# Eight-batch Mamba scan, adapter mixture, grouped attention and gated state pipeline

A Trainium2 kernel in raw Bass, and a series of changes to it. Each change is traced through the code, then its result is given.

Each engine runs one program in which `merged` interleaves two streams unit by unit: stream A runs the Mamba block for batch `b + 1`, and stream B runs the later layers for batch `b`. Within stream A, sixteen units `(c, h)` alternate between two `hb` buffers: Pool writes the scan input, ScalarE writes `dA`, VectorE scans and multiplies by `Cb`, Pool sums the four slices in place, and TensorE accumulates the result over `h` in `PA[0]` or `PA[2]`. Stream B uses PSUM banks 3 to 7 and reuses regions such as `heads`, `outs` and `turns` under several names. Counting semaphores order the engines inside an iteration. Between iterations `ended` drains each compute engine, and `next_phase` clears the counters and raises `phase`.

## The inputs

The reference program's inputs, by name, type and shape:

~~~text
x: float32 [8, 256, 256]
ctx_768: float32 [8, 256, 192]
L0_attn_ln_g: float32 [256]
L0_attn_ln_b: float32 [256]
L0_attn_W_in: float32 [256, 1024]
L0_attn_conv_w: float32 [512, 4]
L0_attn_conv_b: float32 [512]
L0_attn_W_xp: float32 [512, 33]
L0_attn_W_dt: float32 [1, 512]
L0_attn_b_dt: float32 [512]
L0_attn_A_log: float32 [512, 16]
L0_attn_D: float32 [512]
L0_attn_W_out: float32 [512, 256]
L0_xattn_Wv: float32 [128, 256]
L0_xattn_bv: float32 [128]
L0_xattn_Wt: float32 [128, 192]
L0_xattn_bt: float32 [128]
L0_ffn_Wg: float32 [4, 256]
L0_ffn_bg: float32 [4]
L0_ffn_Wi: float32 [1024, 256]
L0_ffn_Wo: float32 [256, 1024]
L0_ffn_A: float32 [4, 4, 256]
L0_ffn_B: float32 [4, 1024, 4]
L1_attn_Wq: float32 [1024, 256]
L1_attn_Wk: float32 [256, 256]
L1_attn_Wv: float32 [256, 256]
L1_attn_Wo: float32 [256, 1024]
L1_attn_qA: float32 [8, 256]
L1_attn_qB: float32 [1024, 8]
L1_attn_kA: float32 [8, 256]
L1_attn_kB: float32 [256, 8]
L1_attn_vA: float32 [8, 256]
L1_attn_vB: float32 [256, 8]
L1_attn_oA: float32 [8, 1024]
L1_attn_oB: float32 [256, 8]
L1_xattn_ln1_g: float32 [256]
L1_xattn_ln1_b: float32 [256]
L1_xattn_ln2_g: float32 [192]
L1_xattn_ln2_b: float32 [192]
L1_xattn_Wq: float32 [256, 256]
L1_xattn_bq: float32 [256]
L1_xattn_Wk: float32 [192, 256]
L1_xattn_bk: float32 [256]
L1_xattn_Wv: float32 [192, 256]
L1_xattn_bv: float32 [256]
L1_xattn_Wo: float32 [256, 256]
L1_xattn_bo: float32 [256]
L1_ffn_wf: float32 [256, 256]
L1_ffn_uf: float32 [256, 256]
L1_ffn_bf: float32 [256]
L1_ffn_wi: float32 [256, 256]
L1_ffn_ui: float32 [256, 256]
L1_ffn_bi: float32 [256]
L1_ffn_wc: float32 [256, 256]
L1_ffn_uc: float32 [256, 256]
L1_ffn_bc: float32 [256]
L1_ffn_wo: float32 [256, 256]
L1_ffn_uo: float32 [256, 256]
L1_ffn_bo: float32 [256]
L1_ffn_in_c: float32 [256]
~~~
——
From the line holding "L0_attn_W_in: float32 [256, 1024]" to the line holding "L0_ffn_Wg: float32 [4, 256]", inclusive, restate each line above exactly as written.

L0_attn_W_in: float32 [256, 1024]
L0_attn_conv_w: float32 [512, 4]
L0_attn_conv_b: float32 [512]
L0_attn_W_xp: float32 [512, 33]
L0_attn_W_dt: float32 [1, 512]
L0_attn_b_dt: float32 [512]
L0_attn_A_log: float32 [512, 16]
L0_attn_D: float32 [512]
L0_attn_W_out: float32 [512, 256]
L0_xattn_Wv: float32 [128, 256]
L0_xattn_bv: float32 [128]
L0_xattn_Wt: float32 [128, 192]
L0_xattn_bt: float32 [128]
L0_ffn_Wg: float32 [4, 256]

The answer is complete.